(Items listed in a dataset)

[Start of Attachment]

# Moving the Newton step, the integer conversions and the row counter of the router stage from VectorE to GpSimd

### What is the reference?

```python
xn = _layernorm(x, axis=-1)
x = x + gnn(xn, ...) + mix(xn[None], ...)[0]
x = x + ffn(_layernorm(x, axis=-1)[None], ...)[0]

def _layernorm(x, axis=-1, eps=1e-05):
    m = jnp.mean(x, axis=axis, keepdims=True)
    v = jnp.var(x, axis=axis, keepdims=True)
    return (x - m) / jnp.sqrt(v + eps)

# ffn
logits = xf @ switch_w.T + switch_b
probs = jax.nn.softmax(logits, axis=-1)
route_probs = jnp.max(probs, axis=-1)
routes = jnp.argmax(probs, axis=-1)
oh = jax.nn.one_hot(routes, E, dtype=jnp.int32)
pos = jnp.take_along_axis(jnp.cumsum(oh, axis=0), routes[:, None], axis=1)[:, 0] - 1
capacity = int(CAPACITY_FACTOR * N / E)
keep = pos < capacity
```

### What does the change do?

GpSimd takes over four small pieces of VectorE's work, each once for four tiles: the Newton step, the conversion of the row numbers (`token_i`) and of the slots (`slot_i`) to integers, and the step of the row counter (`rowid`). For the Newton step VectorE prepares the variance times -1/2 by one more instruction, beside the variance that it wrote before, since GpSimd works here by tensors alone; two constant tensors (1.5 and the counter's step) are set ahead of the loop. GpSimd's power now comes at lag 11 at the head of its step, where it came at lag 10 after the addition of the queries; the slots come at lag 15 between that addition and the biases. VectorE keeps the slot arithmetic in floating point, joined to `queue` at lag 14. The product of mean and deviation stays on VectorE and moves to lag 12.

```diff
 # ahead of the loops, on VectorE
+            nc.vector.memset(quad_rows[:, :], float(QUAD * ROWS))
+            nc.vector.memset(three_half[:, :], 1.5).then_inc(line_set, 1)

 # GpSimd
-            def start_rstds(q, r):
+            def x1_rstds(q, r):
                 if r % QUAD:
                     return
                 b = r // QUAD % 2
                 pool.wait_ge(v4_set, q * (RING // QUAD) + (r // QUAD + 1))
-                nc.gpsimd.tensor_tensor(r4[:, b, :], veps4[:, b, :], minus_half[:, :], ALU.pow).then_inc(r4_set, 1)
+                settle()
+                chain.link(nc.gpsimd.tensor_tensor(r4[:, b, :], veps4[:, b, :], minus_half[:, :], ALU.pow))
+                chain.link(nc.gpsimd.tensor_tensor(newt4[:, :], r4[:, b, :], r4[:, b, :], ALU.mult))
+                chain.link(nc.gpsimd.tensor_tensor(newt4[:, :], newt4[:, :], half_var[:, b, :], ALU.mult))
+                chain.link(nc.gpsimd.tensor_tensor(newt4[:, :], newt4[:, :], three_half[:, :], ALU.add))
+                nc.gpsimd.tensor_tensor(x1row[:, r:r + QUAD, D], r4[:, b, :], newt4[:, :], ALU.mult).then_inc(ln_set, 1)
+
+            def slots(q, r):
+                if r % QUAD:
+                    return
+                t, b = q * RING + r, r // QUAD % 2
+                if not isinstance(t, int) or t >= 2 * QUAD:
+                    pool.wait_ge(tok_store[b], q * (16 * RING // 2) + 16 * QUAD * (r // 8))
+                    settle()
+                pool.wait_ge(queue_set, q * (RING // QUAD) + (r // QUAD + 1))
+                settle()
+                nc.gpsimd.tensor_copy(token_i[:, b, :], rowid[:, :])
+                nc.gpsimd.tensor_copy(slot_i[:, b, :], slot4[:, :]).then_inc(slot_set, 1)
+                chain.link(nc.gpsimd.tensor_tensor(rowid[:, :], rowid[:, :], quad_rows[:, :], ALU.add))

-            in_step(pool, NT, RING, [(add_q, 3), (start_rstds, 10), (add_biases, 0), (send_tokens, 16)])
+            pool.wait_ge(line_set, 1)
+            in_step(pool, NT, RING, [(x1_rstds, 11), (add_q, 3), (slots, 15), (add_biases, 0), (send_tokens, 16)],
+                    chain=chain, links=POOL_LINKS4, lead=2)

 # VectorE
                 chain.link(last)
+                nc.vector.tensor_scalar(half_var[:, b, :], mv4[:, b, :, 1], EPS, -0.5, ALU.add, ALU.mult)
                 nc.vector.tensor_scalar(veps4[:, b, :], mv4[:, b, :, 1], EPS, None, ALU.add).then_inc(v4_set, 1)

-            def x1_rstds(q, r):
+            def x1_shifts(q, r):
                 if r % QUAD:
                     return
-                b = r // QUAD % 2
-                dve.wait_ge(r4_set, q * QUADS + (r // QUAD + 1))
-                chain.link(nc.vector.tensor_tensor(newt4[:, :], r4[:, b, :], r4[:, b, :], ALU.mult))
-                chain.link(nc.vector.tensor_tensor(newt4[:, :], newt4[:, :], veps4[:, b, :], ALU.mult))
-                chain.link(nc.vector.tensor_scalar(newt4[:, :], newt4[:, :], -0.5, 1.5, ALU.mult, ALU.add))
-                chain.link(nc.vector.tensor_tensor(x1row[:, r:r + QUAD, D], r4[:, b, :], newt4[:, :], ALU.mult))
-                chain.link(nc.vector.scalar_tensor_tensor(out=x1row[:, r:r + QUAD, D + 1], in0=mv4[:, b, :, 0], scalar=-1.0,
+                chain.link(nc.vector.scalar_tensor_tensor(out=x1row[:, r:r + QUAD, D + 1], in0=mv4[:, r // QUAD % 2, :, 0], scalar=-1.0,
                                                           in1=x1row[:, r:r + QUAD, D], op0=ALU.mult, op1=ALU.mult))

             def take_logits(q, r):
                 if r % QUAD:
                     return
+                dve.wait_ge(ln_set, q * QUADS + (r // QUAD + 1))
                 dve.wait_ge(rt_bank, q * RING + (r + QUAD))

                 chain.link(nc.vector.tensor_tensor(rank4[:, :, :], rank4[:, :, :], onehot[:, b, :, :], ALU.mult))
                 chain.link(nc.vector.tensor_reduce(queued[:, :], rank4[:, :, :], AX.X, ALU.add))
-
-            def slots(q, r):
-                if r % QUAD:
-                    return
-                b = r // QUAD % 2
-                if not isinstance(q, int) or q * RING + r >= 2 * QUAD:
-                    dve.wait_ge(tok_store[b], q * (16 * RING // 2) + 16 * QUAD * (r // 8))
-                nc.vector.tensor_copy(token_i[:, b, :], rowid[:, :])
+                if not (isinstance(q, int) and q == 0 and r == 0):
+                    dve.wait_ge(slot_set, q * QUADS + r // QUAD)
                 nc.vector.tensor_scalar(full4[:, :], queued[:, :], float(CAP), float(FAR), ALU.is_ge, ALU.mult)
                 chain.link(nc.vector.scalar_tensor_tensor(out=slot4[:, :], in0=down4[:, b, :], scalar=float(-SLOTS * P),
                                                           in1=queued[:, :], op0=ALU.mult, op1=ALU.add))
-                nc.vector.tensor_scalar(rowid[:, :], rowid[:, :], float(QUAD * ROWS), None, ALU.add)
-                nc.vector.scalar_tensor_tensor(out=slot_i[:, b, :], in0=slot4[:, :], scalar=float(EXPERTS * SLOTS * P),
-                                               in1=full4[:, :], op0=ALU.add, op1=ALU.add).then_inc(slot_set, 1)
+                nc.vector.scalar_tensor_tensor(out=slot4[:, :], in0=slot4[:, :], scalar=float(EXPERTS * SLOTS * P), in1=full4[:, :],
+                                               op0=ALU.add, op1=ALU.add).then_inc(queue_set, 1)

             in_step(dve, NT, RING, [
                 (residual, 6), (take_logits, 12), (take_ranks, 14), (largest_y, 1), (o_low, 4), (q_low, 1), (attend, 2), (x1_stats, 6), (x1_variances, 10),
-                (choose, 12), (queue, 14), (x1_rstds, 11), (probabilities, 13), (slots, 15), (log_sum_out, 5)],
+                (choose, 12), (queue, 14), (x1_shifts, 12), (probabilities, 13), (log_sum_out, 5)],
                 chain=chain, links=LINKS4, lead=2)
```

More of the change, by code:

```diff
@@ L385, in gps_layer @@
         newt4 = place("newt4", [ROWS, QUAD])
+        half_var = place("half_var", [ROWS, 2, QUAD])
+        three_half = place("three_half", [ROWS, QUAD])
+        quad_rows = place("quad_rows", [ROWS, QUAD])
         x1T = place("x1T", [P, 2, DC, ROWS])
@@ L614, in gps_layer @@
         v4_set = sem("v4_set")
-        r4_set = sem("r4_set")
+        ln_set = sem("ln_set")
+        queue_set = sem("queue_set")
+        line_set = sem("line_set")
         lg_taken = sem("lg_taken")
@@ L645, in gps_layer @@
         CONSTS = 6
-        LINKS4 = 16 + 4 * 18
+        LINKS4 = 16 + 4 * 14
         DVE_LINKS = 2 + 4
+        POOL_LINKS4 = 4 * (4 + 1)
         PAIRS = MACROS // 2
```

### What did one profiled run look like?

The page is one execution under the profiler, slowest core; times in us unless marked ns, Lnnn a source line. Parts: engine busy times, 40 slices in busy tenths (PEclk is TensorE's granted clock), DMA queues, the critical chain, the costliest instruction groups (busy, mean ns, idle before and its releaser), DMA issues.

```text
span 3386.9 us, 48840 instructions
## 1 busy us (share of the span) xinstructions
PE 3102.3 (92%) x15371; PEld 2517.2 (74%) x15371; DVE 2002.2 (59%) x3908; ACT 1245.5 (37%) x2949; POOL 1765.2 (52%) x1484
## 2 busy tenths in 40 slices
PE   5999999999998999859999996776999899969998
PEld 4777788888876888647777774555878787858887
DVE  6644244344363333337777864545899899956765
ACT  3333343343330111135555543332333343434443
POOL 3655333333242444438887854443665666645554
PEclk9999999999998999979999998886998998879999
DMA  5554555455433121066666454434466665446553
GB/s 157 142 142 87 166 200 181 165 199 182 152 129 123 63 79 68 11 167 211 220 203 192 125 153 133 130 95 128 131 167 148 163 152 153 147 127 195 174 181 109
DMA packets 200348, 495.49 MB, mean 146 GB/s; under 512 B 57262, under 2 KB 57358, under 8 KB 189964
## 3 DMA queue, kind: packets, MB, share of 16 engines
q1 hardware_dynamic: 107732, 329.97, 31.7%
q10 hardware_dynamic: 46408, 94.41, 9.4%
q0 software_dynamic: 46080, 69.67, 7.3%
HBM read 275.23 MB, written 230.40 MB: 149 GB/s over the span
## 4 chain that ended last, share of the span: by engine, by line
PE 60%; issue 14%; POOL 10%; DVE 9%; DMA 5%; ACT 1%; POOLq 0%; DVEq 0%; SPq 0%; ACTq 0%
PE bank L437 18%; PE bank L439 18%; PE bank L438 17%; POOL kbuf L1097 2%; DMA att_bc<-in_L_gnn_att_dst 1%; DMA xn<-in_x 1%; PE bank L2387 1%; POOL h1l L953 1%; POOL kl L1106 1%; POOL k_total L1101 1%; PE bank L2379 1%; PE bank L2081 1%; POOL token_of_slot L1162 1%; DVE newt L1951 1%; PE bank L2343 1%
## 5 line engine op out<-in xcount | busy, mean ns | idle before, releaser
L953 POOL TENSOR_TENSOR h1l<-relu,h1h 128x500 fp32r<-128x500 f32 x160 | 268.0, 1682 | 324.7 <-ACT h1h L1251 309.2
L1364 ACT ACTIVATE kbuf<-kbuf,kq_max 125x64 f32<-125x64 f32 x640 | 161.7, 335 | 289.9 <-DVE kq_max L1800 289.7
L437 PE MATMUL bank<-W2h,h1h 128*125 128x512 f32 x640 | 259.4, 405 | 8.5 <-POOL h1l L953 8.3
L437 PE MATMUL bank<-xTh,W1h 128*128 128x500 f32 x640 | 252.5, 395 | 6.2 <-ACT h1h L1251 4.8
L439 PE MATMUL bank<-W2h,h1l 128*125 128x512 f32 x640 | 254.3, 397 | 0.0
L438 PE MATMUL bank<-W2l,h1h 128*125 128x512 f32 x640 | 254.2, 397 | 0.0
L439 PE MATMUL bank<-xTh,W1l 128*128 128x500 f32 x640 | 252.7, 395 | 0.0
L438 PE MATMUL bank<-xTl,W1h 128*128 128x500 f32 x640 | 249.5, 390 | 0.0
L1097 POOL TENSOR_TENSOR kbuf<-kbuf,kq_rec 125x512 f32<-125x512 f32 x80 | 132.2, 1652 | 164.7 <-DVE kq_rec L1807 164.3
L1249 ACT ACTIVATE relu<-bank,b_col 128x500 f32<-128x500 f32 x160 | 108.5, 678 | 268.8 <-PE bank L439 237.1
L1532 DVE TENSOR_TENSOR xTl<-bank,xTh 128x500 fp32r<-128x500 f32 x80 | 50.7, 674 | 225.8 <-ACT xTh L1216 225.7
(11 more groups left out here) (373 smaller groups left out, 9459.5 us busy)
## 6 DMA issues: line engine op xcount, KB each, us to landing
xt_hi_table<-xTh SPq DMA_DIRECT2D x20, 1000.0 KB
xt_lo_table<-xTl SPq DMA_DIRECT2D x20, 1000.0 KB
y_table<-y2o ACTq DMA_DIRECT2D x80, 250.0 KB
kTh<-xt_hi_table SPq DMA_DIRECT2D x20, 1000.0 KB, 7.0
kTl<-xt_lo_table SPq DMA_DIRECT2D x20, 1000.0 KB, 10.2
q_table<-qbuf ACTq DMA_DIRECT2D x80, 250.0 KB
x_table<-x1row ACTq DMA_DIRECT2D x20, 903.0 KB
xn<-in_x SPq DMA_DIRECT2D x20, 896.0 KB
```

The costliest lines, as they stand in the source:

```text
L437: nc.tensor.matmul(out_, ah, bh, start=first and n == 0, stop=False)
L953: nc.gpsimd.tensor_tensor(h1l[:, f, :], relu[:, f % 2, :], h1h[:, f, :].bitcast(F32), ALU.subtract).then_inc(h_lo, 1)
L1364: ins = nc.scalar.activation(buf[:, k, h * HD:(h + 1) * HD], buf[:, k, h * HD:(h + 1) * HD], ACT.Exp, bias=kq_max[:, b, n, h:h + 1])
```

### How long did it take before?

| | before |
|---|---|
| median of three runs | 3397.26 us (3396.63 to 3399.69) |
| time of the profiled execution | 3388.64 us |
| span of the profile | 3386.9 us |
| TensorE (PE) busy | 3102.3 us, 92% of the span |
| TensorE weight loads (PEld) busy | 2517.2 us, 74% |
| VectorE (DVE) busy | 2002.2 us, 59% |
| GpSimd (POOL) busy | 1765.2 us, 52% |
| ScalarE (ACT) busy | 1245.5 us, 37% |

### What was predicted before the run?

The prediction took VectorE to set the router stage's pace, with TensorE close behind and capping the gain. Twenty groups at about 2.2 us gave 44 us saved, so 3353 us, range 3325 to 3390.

[End of Attachment]

> [Task goal]:
Each line from the one containing "3388.64 us |" to the end of the records should be echoed exactly, and no other line.

> [Result of the task]:
| time of the profiled execution | 3388.64 us |
| span of the profile | 3386.9 us |
| TensorE (PE) busy | 3102.3 us, 92% of the span |
| TensorE weight loads (PEld) busy | 2517.2 us, 74% |
| VectorE (DVE) busy | 2002.2 us, 59% |
| GpSimd (POOL) busy | 1765.2 us, 52% |
| ScalarE (ACT) busy | 1245.5 us, 37% |

### What was predicted before the run?

The prediction took VectorE to set the router stage's pace, with TensorE close behind and capping the gain. Twenty groups at about 2.2 us gave 44 us saved, so 3353 us, range 3325 to 3390.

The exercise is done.